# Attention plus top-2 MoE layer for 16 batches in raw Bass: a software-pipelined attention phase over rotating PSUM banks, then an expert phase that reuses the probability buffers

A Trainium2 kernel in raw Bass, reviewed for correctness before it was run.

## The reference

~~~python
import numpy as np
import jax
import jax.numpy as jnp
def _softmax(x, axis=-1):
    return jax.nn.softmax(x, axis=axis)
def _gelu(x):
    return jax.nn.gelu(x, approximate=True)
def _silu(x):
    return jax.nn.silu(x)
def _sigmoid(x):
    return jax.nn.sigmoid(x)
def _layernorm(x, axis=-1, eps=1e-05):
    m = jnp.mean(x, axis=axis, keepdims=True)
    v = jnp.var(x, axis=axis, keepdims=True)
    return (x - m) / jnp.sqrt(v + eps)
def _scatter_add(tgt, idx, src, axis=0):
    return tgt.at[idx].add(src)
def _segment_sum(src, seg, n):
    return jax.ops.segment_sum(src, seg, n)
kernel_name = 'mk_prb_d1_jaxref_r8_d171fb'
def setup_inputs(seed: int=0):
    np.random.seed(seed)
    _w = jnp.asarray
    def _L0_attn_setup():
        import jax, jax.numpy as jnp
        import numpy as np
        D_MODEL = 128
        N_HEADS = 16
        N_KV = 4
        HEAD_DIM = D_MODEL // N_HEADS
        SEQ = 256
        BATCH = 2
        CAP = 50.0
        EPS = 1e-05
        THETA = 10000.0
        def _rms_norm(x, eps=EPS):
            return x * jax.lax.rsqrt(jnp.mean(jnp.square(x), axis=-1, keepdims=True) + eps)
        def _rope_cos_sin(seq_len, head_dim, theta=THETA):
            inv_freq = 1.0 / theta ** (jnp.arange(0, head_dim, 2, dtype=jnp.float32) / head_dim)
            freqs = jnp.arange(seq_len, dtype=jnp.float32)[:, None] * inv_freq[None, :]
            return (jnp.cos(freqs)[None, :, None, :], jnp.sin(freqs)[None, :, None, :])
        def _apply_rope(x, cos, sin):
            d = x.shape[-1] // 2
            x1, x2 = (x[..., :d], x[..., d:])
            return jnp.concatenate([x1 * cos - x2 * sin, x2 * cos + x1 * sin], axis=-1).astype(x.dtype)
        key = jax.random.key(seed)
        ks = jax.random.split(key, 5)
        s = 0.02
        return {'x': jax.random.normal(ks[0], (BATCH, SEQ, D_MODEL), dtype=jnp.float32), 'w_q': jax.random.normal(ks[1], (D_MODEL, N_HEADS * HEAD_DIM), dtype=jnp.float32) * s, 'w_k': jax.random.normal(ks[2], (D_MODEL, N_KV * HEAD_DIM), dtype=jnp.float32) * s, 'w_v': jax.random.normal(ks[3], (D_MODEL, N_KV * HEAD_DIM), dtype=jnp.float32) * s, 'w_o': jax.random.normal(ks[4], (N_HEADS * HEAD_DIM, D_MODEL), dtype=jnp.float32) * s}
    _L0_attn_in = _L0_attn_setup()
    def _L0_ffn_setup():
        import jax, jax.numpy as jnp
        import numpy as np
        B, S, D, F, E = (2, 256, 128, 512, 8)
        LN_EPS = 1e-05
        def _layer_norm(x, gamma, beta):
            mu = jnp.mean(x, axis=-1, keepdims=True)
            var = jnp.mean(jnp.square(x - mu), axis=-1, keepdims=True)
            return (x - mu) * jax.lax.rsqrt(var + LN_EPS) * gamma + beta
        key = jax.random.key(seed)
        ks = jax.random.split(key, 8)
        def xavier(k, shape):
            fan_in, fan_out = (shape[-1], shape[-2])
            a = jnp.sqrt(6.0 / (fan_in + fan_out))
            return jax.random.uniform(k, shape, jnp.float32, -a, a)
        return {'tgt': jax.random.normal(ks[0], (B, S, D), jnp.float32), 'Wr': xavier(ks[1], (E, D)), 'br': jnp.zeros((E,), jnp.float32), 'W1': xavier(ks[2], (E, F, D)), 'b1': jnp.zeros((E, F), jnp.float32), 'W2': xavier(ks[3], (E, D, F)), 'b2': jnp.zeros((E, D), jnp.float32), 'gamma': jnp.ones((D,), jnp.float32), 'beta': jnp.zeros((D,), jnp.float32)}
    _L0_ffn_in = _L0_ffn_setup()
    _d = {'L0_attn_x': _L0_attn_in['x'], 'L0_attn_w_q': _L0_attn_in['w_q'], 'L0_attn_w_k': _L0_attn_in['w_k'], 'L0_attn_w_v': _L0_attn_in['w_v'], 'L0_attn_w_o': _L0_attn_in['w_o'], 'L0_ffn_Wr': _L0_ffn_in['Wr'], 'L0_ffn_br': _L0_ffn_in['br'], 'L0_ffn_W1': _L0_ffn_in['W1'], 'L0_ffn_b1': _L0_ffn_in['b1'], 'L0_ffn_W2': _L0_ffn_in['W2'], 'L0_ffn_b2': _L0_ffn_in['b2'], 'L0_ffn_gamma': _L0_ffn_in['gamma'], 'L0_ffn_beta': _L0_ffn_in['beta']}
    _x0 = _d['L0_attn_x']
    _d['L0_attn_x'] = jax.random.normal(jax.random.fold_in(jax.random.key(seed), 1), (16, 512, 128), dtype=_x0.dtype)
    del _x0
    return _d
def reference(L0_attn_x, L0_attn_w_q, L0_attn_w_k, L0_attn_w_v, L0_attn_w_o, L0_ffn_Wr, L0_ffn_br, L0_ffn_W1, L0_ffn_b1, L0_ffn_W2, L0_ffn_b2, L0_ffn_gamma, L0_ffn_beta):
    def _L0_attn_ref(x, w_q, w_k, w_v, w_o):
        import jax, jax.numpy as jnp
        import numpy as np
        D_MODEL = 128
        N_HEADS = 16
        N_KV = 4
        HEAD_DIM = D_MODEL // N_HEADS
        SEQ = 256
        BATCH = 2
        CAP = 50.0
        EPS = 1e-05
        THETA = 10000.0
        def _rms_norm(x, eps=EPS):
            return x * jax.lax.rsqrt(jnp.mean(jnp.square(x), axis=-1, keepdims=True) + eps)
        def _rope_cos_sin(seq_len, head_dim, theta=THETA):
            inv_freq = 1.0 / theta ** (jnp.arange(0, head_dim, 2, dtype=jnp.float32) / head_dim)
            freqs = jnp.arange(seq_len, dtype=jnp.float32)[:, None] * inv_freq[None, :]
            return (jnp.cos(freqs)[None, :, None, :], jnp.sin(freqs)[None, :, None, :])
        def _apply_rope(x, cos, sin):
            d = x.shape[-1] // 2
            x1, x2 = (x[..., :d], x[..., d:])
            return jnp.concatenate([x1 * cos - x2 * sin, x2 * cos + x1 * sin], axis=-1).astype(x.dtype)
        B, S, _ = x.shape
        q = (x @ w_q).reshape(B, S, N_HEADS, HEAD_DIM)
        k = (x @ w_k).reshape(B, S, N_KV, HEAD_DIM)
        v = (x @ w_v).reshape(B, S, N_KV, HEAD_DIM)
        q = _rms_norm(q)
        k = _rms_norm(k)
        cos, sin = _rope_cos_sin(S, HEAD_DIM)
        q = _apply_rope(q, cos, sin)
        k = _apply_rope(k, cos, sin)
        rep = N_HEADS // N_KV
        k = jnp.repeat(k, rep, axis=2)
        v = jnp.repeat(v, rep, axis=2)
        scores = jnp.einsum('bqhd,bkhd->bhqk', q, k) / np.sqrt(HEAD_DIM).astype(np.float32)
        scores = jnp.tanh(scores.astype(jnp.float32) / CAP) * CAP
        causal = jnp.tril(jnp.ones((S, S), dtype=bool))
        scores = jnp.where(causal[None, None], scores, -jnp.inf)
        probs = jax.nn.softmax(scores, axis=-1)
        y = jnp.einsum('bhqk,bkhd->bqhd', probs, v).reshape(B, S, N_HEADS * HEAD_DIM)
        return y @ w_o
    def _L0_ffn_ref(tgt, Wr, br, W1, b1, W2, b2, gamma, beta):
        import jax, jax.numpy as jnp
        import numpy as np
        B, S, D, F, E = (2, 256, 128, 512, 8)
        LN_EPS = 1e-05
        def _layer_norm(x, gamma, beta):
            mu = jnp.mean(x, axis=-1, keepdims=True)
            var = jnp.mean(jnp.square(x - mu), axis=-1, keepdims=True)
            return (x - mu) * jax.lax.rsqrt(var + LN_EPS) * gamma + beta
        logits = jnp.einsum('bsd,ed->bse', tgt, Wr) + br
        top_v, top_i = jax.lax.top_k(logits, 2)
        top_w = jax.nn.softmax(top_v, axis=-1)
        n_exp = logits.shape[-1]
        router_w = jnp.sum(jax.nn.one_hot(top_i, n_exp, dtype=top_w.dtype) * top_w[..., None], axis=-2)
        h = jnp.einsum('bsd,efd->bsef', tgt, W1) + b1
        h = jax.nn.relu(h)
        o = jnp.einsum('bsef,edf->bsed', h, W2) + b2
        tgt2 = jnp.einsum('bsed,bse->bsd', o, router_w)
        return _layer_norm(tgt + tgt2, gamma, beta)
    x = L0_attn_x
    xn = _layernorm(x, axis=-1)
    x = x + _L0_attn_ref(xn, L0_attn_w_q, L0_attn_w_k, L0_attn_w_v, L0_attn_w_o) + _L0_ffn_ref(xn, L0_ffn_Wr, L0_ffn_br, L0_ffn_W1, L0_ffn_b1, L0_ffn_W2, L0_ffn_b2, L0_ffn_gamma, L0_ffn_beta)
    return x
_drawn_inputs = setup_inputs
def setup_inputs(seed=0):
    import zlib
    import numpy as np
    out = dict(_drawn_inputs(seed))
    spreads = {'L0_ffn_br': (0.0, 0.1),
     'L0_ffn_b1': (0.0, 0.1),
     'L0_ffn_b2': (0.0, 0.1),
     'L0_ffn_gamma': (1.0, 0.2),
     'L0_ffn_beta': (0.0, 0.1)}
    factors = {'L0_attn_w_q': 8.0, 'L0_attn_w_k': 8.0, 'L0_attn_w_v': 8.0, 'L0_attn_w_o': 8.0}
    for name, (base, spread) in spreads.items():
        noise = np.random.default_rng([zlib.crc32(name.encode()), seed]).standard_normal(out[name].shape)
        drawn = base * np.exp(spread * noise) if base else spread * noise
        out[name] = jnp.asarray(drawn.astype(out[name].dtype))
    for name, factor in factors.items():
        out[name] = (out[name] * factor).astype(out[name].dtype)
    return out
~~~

Work required: Each line from the top of the records above through the line containing "return jax.nn.sigmoid(x)" needs to be transcribed exactly, and no line after it.

Solution to the exercise:
# Attention plus top-2 MoE layer for 16 batches in raw Bass: a software-pipelined attention phase over rotating PSUM banks, then an expert phase that reuses the probability buffers

A Trainium2 kernel in raw Bass, reviewed for correctness before it was run.

## The reference

~~~python
import numpy as np
import jax
import jax.numpy as jnp
def _softmax(x, axis=-1):
    return jax.nn.softmax(x, axis=axis)
def _gelu(x):
    return jax.nn.gelu(x, approximate=True)
def _silu(x):
    return jax.nn.silu(x)
def _sigmoid(x):
    return jax.nn.sigmoid(x)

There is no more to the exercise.